Goal: final review of the optimization schemes. We now move on implementation (toward ISMIR paper) and will come back to optimization later.

### Achieved

- Review of the proposed optimization scheme by Xavier which uses primal-dual (Chambolle-Pock) [5] for the three convex minimizations.
- Complete
*batch training* optimization scheme:
- \(\min_D\) : FISTA [3].
- \(\min_Z\) : FISTA with adaptive restart [4].
- \(\min_E\) : A forward-backward based primal-dual formulation which exploits the gradient (unlike Chambolle-Pock). It is a generalization of Chambolle-Pock and ISTA [2]. Unlike these two, the method is however not accelerated. There exists variants for this purpose.

- Characteristics:
- No trick, the formulation fits each solver.
- Optimal convergence in \(O(1/k^2)\) for \(Z\) and \(D\).
- Linear convergence for \(Z\) after some iterations thanks to adaptive restart.
- All available gradients are exploited.
- Each minimization is distributable, i.e. the sub-problems are independent. The matrices only need to be reunified in the outer loop.
- Easy to add the \(tr(ZLZ^T)\) regularization. We would however loose the parallelization ability by definition of the problem (smooth gradient for each dimension of the sparse code).

- The paper git repository is now on GitLab (was previously local).

### Discussion

- Why not set \(E = D^T\) ? See mathematically or with experiments if it is equivalent.
- Why constraints on rows of \(E\) ? It was a mistake by Xavier, they should be on columns.
- Discussion of my optimization scheme.
- How to clearly states rows and columns of matrices ?
- pyGSP status: can create KNN graphs and compute the graph Laplacian. There is some unit tests but it is preferable to compare with matlab.
- Literature reviews:
- Are other people working on clean optimization schemes for deep learning ?
- Optimization schemes for sparse coding. Does everybody use FISTA for Z ? What are they using for D ?

- Agenda:
- Auto-encoder prototype for images (easier to have some feelings).
- Setup: pre-processing and post-processing.
- Merge 1 and 2: results with genre recognition.
- Interpret results (classification accuracy, learned basis).
- Write paper (6+1 pages): abstract April 27th, deadline May 4th.

### Next week

- Start the implementation of a prototype in Python for images.
- Write down the graph definition.
- Prepare a new revision of the paper for review.
- Continue to read the amassed papers.

### Notes

- Another convex optimization algorithm by Nesterov [1].
- Nice discussion of duality with algorithms in [2].
- Other methods to investigate for \(\min_E\): SDMM (a parallel generalization of ADMM) [6], ppxa [7], generalized forward-backward [8]. Ils sont lents, mais pas de convergence optimale possible de toute manière. Autre solution: enlever \(||EX||_1\) (et résoudre avec FISTA), la contrainte (et résoudre avec Chambolle-Pock accéléré) ou les deux (et résoudre par inversion de matrice ou gradient descent). Convergence rapide dans tous les cas.
- Xavier: the Lipschitz constant is less important for Chambolle-Pock than it is for FISTA.

### References

[1] Nesterov, Y. (2007). Gradient methods for minimizing composite objective function.

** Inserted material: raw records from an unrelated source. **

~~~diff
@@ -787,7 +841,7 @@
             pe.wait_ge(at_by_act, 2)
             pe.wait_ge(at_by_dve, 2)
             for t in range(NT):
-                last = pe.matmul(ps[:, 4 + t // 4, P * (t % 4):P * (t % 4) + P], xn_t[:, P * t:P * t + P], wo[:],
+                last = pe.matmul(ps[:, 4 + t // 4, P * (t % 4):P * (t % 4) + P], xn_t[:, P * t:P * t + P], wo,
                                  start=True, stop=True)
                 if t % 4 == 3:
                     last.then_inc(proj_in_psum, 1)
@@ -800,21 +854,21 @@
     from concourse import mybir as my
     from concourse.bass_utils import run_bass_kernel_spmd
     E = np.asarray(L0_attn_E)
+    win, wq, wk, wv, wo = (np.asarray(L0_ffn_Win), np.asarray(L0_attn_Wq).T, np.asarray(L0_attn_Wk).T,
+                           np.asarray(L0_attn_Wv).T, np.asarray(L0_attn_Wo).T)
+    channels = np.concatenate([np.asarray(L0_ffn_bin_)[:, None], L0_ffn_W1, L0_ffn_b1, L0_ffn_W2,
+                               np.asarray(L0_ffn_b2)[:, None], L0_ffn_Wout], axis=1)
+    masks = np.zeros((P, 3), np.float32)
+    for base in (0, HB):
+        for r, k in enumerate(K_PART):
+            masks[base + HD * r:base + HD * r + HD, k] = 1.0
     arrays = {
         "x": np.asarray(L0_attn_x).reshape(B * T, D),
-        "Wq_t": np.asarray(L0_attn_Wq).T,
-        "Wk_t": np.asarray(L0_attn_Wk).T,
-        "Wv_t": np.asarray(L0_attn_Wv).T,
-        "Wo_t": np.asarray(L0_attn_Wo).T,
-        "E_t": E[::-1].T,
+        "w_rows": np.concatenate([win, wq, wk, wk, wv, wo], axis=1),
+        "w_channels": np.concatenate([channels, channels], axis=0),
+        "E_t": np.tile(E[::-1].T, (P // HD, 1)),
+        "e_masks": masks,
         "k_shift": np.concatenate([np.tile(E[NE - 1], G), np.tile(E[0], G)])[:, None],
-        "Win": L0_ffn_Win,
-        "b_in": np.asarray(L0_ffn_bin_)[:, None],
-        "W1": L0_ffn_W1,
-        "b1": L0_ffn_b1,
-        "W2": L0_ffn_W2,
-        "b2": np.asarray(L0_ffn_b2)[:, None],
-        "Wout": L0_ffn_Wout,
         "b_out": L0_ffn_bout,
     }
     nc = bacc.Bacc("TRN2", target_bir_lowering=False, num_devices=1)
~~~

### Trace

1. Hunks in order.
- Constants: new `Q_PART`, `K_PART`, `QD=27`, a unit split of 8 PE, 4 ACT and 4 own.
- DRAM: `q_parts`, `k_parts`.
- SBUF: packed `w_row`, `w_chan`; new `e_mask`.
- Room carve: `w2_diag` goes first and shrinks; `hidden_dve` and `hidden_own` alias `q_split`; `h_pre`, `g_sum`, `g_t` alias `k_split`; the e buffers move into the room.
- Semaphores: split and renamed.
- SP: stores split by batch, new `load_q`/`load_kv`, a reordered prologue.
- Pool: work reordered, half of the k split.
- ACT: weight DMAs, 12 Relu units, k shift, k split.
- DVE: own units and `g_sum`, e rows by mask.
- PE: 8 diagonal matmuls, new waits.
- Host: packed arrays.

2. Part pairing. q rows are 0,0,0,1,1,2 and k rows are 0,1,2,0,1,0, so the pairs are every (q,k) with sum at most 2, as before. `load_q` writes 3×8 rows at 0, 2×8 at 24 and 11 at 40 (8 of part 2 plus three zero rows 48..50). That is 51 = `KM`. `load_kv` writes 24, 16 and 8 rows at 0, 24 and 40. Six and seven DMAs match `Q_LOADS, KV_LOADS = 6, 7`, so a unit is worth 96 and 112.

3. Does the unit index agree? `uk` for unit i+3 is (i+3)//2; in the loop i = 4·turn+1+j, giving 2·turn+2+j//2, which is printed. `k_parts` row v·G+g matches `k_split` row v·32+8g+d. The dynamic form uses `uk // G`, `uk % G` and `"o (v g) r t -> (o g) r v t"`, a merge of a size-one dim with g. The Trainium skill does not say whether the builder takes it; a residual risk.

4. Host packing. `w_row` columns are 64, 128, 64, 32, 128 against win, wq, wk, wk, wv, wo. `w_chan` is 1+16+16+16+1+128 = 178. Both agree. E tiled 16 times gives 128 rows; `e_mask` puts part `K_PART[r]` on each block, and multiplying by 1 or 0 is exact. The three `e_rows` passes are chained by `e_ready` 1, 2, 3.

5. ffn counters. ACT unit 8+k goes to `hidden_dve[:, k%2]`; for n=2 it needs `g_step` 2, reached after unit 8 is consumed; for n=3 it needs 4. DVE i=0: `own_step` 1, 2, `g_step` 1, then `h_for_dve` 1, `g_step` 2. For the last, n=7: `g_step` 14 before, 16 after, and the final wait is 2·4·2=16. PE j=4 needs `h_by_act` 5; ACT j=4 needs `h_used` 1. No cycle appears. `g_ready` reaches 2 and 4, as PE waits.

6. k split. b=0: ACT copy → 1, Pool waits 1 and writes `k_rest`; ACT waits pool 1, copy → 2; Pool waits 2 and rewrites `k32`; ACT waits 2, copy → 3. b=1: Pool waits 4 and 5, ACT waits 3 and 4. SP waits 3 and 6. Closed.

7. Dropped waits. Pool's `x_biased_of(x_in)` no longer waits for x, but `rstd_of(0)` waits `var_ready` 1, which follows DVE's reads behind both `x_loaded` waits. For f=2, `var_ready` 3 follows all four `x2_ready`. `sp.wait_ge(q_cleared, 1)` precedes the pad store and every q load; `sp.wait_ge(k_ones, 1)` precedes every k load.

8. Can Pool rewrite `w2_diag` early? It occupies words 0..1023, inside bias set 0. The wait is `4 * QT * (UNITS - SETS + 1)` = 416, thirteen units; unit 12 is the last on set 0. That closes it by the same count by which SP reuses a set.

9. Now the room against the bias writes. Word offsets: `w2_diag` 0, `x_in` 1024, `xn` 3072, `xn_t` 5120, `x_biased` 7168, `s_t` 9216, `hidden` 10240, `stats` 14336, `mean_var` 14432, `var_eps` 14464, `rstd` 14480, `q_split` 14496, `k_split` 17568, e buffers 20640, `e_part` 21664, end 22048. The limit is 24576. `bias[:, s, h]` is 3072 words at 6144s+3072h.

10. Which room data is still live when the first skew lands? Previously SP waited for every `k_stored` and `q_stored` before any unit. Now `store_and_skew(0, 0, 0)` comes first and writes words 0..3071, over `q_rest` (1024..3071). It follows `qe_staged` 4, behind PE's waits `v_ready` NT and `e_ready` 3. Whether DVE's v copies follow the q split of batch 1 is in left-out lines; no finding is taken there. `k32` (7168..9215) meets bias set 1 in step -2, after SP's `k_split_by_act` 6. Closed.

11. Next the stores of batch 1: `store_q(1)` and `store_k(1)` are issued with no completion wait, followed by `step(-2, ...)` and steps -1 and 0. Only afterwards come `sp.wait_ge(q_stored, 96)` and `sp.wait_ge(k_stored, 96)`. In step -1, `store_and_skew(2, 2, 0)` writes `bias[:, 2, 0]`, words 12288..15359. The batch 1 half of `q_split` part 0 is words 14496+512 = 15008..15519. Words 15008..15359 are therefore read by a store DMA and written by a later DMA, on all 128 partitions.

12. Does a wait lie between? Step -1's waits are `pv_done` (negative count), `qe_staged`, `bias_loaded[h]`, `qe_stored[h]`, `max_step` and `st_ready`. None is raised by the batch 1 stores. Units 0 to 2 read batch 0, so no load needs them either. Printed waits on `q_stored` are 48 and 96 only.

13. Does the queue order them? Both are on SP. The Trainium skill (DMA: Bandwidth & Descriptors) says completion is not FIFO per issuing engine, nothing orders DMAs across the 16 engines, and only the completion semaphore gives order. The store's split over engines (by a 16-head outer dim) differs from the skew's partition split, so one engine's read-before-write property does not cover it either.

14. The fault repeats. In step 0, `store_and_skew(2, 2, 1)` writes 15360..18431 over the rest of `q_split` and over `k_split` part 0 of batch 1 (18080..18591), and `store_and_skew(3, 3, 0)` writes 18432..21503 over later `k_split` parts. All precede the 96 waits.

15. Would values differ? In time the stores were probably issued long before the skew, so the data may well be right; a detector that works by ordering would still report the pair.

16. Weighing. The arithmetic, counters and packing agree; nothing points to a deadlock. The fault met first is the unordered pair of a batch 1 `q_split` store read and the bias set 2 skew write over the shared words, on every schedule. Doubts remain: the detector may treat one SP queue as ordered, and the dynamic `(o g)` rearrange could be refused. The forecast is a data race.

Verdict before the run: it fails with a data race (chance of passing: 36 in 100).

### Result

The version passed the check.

[2] Komodakis, N., & Pesquet, J. C. (2014). Playing with duality: An overview of recent primal-dual approaches for solving large-scale optimization problems. *arXiv preprint arXiv:1406.5429*.

[3] Beck, A., & Teboulle, M. (2009). A fast iterative shrinkage-thresholding algorithm for linear inverse problems. *SIAM Journal on Imaging Sciences*, *2*(1), 183-202.

[4] O’Donoghue, B., & Candes, E. (2013). Adaptive restart for accelerated gradient schemes. *Foundations of computational mathematics*, 1-18.

[5] Chambolle, A., & Pock, T. (2011). A first-order primal-dual algorithm for convex problems with applications to imaging. *Journal of Mathematical Imaging and Vision*, *40*(1), 120-145.

[6] Pesquet, J. C., & Pustelnik, N. (2012). A parallel inertial proximal optimization method. *Pacific Journal of Optimization*, *8*(2), 273-305.

[7] Combettes, P. L., & Pesquet, J. C. (2008). A proximal decomposition method for solving convex variational inverse problems. *Inverse problems*, *24*(6), 065014.

[8] Raguet, H., Fadili, J., & Peyré, G. (2013). A generalized forward-backward splitting. *SIAM Journal on Imaging Sciences*, *6*(3), 1199-1226.